Die annualisierte Volatilität der letzten 30 Handelstage liegt bei über 114 Prozent. Das unterstreicht den ausgeprägten Hochrisiko-Charakter des Papiers.

Die Finanzierung als Dreh- und Angelpunkt

Im Zentrum der Debatte steht die Frage, wie T1 Energy den Ausbau seiner Solarzellen-Fabrik G2_Austin stemmt. Laut Needham arbeitet das Unternehmen an einer überwiegend schuldenfinanzierten Lösung für den ersten Bauabschnitt. Gelingt diese Struktur wie beschrieben, bliebe eine weitere Verwässerung der Aktionäre in dieser Projektphase aus.

Auch andere Analysten stufen genau diese Finanzierungsfrage als den entscheidenden Faktor für den Aktienkurs ein. Ungelöst bleiben dabei mehrere Risiken: die offene Finanzierungslücke von rund 225 Millionen Dollar, die Abhängigkeit vom Timing der Section-232-Regelung und der Steuergutschriften, Unsicherheit bei den Marktpreisen sowie eine gewisse Absatzschwäche, weil Kunden ihre Lagerbestände abbauen.

Hohe Verschuldung bleibt Risikofaktor

Neben dem Finanzierungsfortschritt behalten Analysten die Bilanz im Blick. Die Verschuldung ist deutlich gestiegen, das Verhältnis von Schulden zu Eigenkapital liegt bei etwa 2,0. Das erhöht die Anfälligkeit für Refinanzierungs- und Zinsrisiken und schränkt den strategischen Spielraum ein.

Für den kapitalintensiven G2-Ausbau steigt damit auch das Ausführungsrisiko. Analysten rechnen in den kommenden zwei bis sechs Monaten mit einer wachsenden Wahrscheinlichkeit weiterer externer Finanzierungsrunden.

Ausblick

Die G2_Austin-Anlage soll noch in diesem Jahr die Produktion aufnehmen. Anleger wägen derzeit die kurzfristige Kursschwäche gegen die Fortschritte bei der nicht verwässernden Finanzierung ab.
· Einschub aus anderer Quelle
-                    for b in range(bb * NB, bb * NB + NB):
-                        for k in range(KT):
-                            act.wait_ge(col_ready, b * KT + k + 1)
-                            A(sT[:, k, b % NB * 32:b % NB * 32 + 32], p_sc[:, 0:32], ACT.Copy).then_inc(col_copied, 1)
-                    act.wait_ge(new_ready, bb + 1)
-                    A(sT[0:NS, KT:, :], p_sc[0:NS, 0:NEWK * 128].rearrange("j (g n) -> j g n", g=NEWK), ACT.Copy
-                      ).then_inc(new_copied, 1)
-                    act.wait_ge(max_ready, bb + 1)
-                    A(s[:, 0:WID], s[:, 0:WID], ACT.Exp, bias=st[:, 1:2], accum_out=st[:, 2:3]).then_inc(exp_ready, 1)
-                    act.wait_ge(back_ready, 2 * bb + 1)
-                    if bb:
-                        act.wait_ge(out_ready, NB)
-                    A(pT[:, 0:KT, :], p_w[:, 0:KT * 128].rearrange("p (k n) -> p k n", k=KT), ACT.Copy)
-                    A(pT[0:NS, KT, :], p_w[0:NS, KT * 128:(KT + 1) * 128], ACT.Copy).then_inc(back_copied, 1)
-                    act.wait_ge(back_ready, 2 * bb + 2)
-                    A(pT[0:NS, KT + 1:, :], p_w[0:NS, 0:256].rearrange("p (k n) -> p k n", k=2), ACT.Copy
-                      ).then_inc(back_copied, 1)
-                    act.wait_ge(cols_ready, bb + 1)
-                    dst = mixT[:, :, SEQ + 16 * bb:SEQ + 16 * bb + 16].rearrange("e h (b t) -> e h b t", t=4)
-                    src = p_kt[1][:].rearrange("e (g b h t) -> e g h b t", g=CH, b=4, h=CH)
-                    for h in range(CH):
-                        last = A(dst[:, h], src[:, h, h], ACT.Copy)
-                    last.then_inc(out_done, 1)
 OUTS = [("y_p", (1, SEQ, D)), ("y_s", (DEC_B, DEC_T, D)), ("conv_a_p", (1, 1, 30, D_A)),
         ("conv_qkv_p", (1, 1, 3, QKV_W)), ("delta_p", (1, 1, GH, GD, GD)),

Die Lücke zwischen Needhams unverändertem Kursziel und dem aktuellen Kurs zeigt: Der Analyst hält den jüngsten Rückgang für losgelöst von der eigentlichen Finanzierungs- und Baustellen-Story. Die anhaltend hohe Schwankungsbreite der Aktie deutet allerdings darauf hin, dass der Markt diese Sichtweise noch nicht teilt.